**Task goal:**
Produce as output only the lines below starting at the line with "-297,7 +297,7 @@" and continuing through the line with "1. The hunks, in order.", each one exactly as written.

[Listed entries — start]

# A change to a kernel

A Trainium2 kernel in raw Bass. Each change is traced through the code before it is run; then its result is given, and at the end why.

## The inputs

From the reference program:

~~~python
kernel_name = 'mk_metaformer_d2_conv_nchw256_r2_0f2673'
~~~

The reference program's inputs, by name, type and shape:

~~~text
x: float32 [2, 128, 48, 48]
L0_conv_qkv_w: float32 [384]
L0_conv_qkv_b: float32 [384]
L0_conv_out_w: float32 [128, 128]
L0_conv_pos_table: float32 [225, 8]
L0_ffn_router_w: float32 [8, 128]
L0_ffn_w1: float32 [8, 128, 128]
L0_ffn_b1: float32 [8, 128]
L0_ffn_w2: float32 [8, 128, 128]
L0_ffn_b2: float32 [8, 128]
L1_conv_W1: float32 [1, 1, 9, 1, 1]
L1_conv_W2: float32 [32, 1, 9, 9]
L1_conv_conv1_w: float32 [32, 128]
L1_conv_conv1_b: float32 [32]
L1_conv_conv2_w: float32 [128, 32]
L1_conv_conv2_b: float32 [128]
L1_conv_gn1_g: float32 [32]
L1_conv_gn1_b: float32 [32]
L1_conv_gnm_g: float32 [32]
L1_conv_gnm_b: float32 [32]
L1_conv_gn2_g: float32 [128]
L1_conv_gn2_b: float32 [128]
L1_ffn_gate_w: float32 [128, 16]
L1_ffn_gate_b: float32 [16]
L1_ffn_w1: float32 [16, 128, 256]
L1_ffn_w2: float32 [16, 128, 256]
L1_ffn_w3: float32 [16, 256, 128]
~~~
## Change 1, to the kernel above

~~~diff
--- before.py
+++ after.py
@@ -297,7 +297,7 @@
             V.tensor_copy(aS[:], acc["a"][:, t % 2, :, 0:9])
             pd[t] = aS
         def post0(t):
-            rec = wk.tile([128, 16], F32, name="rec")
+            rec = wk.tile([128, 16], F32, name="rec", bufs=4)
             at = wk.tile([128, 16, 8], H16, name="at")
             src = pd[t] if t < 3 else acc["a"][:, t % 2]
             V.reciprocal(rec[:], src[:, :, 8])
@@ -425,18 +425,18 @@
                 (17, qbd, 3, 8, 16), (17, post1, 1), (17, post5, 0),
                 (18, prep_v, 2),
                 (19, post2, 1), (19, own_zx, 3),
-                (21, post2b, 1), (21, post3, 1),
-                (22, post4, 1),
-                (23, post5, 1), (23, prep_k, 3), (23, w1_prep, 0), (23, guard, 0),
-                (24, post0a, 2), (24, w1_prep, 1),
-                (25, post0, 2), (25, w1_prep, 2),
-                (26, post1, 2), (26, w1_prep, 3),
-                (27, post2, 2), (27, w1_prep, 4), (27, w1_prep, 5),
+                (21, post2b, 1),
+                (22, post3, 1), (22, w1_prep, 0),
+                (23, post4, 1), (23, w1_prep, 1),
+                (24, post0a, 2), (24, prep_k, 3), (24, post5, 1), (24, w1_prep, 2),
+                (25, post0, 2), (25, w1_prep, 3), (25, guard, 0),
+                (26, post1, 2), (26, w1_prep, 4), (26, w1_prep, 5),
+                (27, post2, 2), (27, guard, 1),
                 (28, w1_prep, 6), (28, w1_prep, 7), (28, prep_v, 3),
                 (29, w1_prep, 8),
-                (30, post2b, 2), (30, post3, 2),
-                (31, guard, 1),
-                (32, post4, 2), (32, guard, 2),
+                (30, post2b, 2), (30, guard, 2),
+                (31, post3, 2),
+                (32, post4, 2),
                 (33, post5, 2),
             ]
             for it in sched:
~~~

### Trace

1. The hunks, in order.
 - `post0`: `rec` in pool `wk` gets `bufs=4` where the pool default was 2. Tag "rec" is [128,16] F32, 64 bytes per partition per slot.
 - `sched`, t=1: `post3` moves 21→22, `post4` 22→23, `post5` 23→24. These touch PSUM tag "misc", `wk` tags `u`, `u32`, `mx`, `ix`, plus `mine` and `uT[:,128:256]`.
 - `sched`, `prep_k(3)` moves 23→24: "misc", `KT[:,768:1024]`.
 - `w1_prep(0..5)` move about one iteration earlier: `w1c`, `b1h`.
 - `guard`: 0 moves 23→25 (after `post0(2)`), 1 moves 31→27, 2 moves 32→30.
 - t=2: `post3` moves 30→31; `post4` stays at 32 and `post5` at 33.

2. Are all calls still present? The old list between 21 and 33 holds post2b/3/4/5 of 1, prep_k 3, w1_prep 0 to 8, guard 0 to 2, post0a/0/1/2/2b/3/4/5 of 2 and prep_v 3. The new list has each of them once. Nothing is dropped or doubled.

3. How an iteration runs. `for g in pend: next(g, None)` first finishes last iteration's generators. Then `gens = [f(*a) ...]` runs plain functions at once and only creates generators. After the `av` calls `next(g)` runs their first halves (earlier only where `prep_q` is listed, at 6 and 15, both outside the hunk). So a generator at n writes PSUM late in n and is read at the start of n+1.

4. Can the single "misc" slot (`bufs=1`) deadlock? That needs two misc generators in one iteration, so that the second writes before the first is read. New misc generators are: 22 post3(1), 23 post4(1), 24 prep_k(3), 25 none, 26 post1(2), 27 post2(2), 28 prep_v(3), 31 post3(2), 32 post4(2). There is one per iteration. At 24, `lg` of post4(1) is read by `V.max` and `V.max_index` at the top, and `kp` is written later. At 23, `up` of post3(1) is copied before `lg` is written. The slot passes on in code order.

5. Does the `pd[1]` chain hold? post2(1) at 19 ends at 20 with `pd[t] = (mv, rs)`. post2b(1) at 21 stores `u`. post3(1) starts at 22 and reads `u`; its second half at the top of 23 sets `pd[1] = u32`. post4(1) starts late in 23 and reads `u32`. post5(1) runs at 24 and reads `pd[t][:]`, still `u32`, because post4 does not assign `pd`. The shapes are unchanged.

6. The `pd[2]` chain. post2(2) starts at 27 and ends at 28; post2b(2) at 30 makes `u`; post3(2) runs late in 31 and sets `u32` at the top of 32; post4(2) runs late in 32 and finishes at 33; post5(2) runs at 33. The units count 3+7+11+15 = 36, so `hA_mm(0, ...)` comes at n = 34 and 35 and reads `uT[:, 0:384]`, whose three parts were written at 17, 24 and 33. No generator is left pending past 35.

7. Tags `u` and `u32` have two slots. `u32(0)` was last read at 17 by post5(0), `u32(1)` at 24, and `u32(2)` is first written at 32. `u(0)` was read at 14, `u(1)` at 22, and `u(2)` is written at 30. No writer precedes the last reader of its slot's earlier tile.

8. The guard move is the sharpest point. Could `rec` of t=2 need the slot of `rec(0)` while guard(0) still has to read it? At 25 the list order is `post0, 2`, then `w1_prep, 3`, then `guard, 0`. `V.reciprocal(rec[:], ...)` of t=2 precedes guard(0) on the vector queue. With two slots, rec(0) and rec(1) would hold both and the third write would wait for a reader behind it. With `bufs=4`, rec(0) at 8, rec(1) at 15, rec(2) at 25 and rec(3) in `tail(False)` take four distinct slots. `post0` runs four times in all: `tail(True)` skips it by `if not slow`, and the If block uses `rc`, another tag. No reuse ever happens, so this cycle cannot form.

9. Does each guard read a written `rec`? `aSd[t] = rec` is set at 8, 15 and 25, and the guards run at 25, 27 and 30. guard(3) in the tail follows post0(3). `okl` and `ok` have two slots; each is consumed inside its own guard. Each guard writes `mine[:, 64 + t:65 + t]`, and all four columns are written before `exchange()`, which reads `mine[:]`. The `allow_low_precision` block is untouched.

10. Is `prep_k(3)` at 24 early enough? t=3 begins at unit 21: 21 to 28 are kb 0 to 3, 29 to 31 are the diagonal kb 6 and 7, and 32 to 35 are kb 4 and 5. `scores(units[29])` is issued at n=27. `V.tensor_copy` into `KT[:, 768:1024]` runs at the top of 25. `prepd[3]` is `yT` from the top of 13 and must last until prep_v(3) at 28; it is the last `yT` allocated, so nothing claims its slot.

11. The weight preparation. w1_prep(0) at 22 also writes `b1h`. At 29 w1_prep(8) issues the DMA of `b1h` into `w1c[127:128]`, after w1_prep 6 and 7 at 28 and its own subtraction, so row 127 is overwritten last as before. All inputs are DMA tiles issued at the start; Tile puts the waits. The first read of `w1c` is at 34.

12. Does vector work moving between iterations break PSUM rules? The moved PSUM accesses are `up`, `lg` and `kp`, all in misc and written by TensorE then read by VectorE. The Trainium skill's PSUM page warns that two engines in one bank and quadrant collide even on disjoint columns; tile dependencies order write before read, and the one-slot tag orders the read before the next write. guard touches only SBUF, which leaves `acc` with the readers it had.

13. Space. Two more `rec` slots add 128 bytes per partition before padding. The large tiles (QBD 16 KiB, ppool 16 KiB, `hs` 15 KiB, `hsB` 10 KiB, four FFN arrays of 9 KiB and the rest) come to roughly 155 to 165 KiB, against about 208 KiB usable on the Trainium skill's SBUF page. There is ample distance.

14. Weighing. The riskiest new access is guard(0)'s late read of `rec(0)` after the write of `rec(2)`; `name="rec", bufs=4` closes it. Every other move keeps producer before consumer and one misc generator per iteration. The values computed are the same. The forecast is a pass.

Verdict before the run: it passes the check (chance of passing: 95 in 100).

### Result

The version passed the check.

[Listed entries — finish]

**Answer section:**
@@ -297,7 +297,7 @@
             V.tensor_copy(aS[:], acc["a"][:, t % 2, :, 0:9])
             pd[t] = aS
         def post0(t):
-            rec = wk.tile([128, 16], F32, name="rec")
+            rec = wk.tile([128, 16], F32, name="rec", bufs=4)
             at = wk.tile([128, 16, 8], H16, name="at")
             src = pd[t] if t < 3 else acc["a"][:, t % 2]
             V.reciprocal(rec[:], src[:, :, 8])
@@ -425,18 +425,18 @@
                 (17, qbd, 3, 8, 16), (17, post1, 1), (17, post5, 0),
                 (18, prep_v, 2),
                 (19, post2, 1), (19, own_zx, 3),
-                (21, post2b, 1), (21, post3, 1),
-                (22, post4, 1),
-                (23, post5, 1), (23, prep_k, 3), (23, w1_prep, 0), (23, guard, 0),
-                (24, post0a, 2), (24, w1_prep, 1),
-                (25, post0, 2), (25, w1_prep, 2),
-                (26, post1, 2), (26, w1_prep, 3),
-                (27, post2, 2), (27, w1_prep, 4), (27, w1_prep, 5),
+                (21, post2b, 1),
+                (22, post3, 1), (22, w1_prep, 0),
+                (23, post4, 1), (23, w1_prep, 1),
+                (24, post0a, 2), (24, prep_k, 3), (24, post5, 1), (24, w1_prep, 2),
+                (25, post0, 2), (25, w1_prep, 3), (25, guard, 0),
+                (26, post1, 2), (26, w1_prep, 4), (26, w1_prep, 5),
+                (27, post2, 2), (27, guard, 1),
                 (28, w1_prep, 6), (28, w1_prep, 7), (28, prep_v, 3),
                 (29, w1_prep, 8),
-                (30, post2b, 2), (30, post3, 2),
-                (31, guard, 1),
-                (32, post4, 2), (32, guard, 2),
+                (30, post2b, 2), (30, guard, 2),
+                (31, post3, 2),
+                (32, post4, 2),
                 (33, post5, 2),
             ]
             for it in sched:
~~~

### Trace

1. The hunks, in order.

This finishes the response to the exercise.